Braddock reached up and took the walkie-talkie off his chest. He dialed in the channel and increased the volume.
“... large military convoy at the fifteen, east of Victorville,” said some voice. Probably the pilot or a spotter in the tiny, distant circling Cessna. Stand by for grid...”
Everyone could hear that Steele had tone on the Stinger.
A moment later the rocket whooooooshhhhhh-ed away, lancing up toward the tiny Cessna circling off in the distance.
There was no explosion. The missile smashed through the wing and went sidewinding off into the high blue altitude. But that didn’t matter. The doomed little plane, probably some Civilian Air Patrol volunteer scouting for the government, plummeted like a one-winged butterfly, spiraling into the ground. It spun and fluttered until it disappeared behind some hard, jagged hills.
“Someone jumped,” muttered a guy named Bradley.
“Yeah,” murmured Brees. “Saw that too. But didn’t see no ‘chute.”
“Captain...” Steele threw the launcher to the ground. It was useless now. “Assign four drivers for the four MRAPs we’ll take. Time to
move. The Navy will send a sortie out to search for us.”
Chapter Fourteen
The sun beat down on the dry, sage-laden hills above the old remains of the decommissioned Marine base. Holiday and Jesus followed the dry riverbeds, winding through the heavy silence and sweltering heat. After an hour, they popped out onto a wide dry grass-covered hill that had once overlooked the old base.
Once.
Now, something like a cake-frosted toaster made of chromescent steel rose up to a seemingly impossible height from the eastern end of the base. It reflected the noonday blaze with an eye-watering glare. That it was massive was not immediately evident. Not until you looked at the base of the edifice and saw the other structures surrounding it. All of them were dwarfed and seeming minuscule beneath the swirling gleaming steel edifice. It was already casting a shadow to the east as the sun passed through high noon.
Beneath the weird alien structure were small, strange-shaped buildings and clusters of fair-like tents. A tall mesh fence, screened in green canvas encircled the entire complex. There was no obvious gate or entrance from this distance. Tall future-prison hexagonal-shaped towers lay along the fence at spaced intervals.

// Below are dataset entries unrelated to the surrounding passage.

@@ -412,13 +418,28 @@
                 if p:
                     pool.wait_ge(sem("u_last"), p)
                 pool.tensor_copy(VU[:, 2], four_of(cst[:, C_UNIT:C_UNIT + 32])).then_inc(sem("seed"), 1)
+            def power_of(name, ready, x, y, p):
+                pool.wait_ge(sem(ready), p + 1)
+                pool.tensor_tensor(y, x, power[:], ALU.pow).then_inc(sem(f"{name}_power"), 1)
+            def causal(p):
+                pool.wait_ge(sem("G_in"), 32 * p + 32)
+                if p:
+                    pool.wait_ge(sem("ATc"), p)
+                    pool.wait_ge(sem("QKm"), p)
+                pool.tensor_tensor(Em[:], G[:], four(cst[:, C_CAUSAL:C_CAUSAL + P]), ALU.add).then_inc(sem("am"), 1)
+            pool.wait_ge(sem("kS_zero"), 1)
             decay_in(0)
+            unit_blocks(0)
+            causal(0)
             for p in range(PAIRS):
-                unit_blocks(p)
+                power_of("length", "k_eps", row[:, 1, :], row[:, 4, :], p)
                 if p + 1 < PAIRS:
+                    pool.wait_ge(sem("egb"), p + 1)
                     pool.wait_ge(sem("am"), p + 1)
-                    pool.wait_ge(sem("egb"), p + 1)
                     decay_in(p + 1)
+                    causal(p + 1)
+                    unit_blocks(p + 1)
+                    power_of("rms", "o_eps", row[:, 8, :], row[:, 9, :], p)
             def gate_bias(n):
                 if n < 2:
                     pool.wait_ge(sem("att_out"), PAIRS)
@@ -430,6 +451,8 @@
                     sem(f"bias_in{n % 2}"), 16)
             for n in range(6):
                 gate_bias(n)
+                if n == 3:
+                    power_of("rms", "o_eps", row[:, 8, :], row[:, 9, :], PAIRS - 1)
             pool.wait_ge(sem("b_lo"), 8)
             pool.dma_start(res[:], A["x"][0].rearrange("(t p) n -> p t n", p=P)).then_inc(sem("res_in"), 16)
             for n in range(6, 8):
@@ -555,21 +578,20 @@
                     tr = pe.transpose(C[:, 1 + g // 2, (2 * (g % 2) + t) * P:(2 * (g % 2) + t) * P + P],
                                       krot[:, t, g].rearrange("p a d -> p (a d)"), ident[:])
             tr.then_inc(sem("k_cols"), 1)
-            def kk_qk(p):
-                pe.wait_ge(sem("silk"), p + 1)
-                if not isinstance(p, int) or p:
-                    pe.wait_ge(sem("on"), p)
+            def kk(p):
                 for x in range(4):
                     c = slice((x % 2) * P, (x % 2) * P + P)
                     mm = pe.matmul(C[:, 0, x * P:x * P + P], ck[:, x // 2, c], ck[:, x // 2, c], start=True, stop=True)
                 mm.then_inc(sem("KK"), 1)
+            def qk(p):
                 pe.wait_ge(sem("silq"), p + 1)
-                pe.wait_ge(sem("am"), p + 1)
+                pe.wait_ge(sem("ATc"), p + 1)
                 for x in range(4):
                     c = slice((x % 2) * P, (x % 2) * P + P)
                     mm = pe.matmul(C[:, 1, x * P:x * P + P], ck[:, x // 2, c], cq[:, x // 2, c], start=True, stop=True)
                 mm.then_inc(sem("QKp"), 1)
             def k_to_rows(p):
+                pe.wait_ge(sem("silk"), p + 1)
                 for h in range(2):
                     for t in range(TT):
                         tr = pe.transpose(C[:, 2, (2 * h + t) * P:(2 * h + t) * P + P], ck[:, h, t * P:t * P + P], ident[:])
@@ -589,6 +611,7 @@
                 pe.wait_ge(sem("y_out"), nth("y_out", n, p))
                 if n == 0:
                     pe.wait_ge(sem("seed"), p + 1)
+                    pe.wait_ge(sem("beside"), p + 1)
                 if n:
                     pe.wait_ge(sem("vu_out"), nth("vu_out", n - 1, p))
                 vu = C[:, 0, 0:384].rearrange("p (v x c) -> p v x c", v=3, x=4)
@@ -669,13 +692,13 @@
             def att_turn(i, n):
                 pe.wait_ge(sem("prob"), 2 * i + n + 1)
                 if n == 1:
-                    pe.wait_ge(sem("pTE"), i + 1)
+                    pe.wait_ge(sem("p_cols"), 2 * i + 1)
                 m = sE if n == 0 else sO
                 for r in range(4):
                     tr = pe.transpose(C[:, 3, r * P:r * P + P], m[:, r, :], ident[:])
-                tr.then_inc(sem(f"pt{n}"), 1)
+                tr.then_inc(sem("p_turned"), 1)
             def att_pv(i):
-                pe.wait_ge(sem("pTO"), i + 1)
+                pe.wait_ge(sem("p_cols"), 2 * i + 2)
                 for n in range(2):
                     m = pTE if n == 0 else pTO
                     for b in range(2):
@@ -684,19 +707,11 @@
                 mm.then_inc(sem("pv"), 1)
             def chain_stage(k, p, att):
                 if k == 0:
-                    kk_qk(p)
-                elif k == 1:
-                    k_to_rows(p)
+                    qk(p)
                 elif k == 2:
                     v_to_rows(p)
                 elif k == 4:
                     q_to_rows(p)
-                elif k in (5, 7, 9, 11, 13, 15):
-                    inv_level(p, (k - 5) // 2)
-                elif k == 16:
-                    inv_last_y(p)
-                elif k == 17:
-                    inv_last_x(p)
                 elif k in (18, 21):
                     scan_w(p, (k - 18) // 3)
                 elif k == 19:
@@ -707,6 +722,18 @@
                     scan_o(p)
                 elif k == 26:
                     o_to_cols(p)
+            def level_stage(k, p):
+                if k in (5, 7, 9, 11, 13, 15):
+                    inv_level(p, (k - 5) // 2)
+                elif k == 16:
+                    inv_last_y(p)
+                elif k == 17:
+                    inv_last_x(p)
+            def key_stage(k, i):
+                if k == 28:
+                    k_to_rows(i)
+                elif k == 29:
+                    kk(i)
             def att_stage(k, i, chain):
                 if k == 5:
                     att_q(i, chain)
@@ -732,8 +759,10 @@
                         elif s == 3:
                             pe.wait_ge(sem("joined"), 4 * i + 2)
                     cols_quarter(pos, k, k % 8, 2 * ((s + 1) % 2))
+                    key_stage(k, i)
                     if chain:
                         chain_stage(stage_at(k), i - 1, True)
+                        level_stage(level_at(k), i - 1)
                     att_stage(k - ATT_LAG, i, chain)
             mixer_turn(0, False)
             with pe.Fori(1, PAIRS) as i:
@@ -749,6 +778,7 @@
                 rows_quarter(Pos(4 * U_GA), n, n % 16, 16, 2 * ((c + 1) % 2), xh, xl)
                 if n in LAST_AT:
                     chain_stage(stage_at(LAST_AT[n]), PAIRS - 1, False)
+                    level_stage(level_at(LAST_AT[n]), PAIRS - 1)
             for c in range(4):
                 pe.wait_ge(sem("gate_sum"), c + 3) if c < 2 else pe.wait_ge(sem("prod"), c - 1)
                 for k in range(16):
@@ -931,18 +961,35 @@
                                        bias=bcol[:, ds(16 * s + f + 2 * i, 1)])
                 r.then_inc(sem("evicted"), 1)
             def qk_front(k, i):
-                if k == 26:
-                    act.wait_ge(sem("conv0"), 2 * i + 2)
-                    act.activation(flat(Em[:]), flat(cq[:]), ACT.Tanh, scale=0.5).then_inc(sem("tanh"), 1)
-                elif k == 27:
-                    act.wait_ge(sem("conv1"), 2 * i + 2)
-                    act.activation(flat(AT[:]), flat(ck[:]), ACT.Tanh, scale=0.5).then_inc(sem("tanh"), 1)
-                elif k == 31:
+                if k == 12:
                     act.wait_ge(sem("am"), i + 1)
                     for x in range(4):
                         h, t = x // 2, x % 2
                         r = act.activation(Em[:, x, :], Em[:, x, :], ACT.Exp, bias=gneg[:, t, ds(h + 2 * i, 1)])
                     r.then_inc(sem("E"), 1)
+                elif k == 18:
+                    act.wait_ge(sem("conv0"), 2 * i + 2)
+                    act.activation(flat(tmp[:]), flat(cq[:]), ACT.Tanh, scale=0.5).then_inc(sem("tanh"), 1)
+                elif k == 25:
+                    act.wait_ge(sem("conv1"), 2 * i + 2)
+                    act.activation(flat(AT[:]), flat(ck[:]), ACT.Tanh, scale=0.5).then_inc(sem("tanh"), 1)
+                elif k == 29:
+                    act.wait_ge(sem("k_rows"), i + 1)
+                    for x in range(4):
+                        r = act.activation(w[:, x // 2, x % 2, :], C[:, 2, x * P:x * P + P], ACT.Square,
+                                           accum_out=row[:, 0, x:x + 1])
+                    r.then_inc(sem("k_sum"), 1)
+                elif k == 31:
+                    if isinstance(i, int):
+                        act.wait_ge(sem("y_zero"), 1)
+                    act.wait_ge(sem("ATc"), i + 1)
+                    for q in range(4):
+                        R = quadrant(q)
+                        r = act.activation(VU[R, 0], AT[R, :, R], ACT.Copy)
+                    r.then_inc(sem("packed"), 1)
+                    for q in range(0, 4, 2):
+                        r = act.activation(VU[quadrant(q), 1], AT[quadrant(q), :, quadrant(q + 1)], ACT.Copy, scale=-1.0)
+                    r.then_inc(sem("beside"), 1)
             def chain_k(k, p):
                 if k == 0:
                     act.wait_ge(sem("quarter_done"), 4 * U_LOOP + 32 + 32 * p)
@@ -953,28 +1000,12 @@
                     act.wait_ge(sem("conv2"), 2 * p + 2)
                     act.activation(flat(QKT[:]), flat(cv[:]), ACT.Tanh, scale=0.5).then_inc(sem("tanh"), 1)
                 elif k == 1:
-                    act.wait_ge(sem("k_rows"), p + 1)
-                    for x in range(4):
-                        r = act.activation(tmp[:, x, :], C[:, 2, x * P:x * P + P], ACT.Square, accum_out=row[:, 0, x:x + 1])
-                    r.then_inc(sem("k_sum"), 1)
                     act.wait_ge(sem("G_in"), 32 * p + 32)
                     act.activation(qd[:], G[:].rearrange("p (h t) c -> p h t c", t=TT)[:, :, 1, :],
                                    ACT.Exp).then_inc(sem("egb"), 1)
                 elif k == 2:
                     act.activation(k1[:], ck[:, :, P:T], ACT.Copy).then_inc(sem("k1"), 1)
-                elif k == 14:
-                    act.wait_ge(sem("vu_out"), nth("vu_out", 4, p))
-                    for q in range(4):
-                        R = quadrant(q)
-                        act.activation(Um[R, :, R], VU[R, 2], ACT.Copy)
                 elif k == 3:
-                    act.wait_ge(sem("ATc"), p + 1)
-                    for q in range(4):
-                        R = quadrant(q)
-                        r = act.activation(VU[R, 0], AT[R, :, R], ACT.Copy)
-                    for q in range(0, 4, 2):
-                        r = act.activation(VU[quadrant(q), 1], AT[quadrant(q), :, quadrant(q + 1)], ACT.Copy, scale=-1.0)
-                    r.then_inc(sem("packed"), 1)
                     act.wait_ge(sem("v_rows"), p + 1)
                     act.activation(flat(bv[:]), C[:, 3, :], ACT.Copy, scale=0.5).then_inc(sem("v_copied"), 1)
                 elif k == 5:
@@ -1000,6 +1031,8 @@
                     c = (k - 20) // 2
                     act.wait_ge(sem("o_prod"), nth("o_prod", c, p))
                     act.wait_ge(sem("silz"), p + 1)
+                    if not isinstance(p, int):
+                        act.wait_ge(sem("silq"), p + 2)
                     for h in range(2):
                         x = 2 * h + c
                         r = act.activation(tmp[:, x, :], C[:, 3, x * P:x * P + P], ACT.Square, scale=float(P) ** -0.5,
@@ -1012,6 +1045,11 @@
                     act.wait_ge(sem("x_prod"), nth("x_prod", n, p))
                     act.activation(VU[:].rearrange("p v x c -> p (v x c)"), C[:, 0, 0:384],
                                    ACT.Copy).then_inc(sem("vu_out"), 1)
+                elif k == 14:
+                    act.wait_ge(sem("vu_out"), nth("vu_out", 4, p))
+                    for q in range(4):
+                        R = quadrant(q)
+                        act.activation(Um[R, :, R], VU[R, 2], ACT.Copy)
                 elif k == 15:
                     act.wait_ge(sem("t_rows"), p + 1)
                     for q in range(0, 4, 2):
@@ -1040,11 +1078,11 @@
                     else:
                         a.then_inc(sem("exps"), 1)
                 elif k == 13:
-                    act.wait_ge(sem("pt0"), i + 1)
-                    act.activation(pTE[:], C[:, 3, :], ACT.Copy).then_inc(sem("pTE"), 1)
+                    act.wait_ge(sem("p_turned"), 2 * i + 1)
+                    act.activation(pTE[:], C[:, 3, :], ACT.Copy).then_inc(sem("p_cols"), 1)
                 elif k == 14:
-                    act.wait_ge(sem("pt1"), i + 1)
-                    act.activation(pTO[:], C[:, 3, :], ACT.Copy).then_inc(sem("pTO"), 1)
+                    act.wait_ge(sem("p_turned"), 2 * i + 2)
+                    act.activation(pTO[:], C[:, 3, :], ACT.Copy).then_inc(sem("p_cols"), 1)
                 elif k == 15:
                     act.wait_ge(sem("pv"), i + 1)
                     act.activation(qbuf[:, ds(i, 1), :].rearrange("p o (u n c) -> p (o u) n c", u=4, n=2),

Jesus gave a marveled whistle as he took off his straw hat to wipe sweat from his chubby cheeks and wide forehead.
Holiday looked over at his new companion.
Jesus waved his hat outward, smiled and proclaimed, “Ayiieee, grande. Mucho, mucho, grande!” He smiled as though this place was some miracle. Some happy and unexpected turn of events.
Holiday studied the situation. He could see no troops. No telltale government presence. No rescue personnel. Nothing moved, and only the enigma of the place remained tauntingly clear in the late morning heat haze.
Holiday turned back and scanned the hills behind them. In the distance were the dry brown slopes. And the townhomes Frank was turning into a castle beyond the toll road. But details were lost beyond the highway, and all he could see was the black destruction of the McMansions in the heights above that. It was still a charred swath of lifelessness that looked as though it might never heal.